Sie hat ihre Knochen lange genug hingehalten – für Deutschland und den TV Wattenscheid; nun ist Schluss. Esther Cremer, viele Jahre die dominierende Figur auf der Stadionrunde, beendet mit vielen Titeln und Medaillen ihre Karriere.

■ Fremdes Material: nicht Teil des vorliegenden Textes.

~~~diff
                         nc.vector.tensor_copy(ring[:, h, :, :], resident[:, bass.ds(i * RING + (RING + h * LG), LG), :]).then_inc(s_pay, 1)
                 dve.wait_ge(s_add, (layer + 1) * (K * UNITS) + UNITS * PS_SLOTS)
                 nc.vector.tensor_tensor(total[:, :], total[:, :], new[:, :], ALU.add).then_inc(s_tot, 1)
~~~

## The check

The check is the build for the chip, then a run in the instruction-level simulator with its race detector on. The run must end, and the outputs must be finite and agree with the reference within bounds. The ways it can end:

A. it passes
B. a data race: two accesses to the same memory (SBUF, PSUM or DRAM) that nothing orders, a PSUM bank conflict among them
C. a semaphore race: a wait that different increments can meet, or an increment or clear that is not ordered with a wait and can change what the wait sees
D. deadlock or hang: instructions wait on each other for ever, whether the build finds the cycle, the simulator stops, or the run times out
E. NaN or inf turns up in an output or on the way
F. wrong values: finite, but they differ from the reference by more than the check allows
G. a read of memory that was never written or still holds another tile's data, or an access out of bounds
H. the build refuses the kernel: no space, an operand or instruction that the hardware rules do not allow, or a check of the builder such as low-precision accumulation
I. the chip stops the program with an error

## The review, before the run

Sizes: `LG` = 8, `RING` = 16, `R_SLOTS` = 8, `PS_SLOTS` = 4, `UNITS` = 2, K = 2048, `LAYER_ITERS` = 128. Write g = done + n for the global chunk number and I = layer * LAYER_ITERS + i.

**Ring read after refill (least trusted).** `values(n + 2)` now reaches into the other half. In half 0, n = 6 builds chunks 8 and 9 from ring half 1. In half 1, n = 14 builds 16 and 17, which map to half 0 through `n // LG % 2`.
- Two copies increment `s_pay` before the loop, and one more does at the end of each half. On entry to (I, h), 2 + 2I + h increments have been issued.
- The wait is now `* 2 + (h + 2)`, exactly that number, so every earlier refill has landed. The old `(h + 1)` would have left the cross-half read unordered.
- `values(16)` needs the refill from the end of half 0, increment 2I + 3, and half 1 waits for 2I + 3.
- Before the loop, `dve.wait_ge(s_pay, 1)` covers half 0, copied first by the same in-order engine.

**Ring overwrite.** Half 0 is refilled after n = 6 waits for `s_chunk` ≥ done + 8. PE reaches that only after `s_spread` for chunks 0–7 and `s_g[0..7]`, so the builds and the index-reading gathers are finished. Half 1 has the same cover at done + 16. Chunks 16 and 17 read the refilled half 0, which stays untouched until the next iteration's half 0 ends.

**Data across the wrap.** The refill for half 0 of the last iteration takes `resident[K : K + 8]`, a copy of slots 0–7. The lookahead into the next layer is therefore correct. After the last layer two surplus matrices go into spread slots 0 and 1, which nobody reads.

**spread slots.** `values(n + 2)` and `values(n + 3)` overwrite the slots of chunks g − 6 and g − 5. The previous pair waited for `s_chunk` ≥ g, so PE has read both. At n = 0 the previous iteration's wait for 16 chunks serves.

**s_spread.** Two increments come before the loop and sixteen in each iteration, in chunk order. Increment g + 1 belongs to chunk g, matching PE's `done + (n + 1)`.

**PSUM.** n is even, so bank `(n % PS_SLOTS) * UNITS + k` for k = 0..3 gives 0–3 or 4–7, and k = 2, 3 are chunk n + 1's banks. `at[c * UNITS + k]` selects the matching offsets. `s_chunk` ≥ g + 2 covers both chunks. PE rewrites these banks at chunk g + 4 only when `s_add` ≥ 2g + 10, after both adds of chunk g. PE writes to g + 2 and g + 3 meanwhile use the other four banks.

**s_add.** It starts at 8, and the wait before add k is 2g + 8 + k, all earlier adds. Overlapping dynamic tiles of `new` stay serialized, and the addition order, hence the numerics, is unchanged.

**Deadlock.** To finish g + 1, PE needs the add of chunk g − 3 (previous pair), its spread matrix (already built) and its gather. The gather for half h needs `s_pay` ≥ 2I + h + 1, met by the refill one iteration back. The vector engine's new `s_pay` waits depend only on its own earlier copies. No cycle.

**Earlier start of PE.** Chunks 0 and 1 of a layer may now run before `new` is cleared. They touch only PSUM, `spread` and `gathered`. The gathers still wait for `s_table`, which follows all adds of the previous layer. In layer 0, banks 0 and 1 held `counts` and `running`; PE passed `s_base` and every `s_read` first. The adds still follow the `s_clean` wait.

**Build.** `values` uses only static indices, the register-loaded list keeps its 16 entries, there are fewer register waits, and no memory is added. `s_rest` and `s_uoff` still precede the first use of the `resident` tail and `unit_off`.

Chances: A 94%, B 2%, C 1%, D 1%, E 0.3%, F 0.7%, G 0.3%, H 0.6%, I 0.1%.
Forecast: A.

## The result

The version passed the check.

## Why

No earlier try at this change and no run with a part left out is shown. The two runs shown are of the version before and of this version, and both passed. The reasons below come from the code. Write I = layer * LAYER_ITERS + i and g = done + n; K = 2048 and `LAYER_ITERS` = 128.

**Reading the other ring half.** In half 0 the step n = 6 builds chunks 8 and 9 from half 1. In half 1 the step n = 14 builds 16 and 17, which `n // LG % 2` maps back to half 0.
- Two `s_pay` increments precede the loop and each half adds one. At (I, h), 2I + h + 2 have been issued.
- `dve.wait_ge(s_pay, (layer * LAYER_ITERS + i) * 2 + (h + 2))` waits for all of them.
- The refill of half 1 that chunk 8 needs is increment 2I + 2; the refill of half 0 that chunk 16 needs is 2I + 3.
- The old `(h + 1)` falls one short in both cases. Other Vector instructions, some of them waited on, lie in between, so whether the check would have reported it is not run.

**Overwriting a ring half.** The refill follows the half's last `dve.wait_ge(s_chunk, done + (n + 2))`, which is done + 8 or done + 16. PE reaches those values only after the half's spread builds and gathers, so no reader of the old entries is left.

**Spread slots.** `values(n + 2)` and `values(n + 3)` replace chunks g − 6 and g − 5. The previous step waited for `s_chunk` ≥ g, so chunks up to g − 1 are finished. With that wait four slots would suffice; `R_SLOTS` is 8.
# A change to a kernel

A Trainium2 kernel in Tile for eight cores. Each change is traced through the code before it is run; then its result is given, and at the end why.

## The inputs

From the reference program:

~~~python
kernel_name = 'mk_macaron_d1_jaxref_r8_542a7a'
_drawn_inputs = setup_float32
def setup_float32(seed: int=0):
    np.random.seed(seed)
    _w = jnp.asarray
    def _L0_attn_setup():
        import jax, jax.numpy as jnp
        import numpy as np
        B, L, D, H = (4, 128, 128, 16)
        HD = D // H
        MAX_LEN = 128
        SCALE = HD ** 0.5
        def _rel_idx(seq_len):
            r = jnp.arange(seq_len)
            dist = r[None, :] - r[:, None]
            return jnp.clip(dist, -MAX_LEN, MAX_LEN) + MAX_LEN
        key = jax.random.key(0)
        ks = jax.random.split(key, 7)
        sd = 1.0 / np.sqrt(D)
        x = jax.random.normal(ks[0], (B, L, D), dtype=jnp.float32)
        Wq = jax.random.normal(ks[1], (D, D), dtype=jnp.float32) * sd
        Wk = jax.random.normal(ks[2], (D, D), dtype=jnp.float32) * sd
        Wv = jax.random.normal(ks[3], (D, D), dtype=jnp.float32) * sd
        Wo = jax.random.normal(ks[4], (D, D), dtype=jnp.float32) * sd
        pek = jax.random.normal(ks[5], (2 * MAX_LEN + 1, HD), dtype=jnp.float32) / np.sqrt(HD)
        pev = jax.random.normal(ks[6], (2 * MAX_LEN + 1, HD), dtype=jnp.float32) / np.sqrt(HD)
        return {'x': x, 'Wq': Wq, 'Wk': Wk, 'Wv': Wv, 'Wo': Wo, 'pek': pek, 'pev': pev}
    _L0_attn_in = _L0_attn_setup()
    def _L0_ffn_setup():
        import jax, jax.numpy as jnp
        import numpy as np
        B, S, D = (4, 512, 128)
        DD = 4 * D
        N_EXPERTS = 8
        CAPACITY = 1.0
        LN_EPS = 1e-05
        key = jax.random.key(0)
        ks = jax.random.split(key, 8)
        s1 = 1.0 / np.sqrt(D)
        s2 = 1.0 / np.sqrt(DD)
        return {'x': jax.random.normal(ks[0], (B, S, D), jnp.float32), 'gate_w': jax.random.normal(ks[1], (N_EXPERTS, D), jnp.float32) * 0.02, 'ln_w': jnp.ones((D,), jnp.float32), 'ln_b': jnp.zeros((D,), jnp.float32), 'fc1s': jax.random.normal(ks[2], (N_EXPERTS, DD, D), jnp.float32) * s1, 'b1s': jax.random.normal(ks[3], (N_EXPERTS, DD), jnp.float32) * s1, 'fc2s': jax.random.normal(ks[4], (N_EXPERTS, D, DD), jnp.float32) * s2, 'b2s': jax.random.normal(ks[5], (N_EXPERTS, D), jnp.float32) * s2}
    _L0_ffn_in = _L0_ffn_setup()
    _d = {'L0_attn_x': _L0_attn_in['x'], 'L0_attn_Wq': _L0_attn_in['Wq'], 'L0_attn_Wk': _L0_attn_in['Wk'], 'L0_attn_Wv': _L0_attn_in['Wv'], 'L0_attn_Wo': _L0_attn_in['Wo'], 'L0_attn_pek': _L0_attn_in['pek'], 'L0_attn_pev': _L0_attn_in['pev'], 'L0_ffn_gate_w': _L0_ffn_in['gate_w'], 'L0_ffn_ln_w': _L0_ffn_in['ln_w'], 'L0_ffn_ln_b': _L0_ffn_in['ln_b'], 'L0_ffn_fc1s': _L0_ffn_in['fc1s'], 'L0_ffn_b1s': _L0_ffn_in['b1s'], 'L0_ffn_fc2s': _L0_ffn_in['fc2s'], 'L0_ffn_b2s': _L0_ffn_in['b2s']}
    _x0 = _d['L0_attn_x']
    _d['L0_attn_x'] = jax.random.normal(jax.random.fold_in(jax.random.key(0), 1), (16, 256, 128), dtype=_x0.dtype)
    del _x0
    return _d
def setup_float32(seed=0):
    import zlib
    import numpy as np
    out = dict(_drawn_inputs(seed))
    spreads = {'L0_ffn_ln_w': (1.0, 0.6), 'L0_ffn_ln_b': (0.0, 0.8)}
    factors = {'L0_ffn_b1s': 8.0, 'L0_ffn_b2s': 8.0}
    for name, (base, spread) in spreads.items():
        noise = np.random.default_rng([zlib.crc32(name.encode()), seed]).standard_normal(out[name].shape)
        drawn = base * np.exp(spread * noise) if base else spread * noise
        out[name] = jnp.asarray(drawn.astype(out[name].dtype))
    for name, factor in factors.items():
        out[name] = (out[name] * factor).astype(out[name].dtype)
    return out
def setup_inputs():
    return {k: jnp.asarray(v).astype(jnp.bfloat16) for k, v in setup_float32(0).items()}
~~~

In den letzten zwei Jahren prägte eine schwere Fußverletzung ihren Alltag, eine Entzündung an der Plantarsehne ließ Esther Cremer nicht wieder auf die Beine kommen. Bei den Deutschen Meisterschaften in Kassel stellte sie sich noch einmal hin und fegte los wie in alten Zeiten. Doch sie hielt nur 200 Meter durch und musste aufgeben. Ein bitteres Ende, das dennoch für den unglaublichen Kampfgeist der Wattenscheider 400-Meter-Läuferin spricht. „Ich wollte ja noch diese eine Saison laufen, aber nach Kassel war ich doch ein bisschen verunsichert“, sagt Cremer heute rückblickend. So wollte sie eigentlich nicht aufhören. Im Sommerurlaub ist dann aber doch die Entscheidung gereift, den endgültigen Schlussstrich zu ziehen. „Es war jetzt der richtige Zeitpunkt“, erklärt Esther Cremer nach zehn Jahren beim TV Wattenscheid 01. Sie spricht von Erleichterung – als sei nun auch eine Last von ihr abgefallen. Wenn man immer 100 Prozent gibt, hinterlässt das Spuren. Im Kopf wie im Körper: „Ich habe jetzt den ganzen Stress nicht mehr, bin ein bisschen freier. Die Therapie für den Fuß habe ich aber trotzdem zu Ende gebracht, jetzt kann ich endlich wieder normal laufen gehen.“ Und das tut sie auch weiterhin. Der Plan: „Zwei- bis dreimal in der Woche werde ich schon beim TV Wattenscheid vorbeischauen. Sonst würde ich meine Gruppe auch zu sehr vermissen.“ Der Leichtathletik will sie treu bleiben, den TV 01 will sie unterstützen – auch wenn eins klar scheint: Der Trainerjob ist wohl eher nichts für die 28-Jährige.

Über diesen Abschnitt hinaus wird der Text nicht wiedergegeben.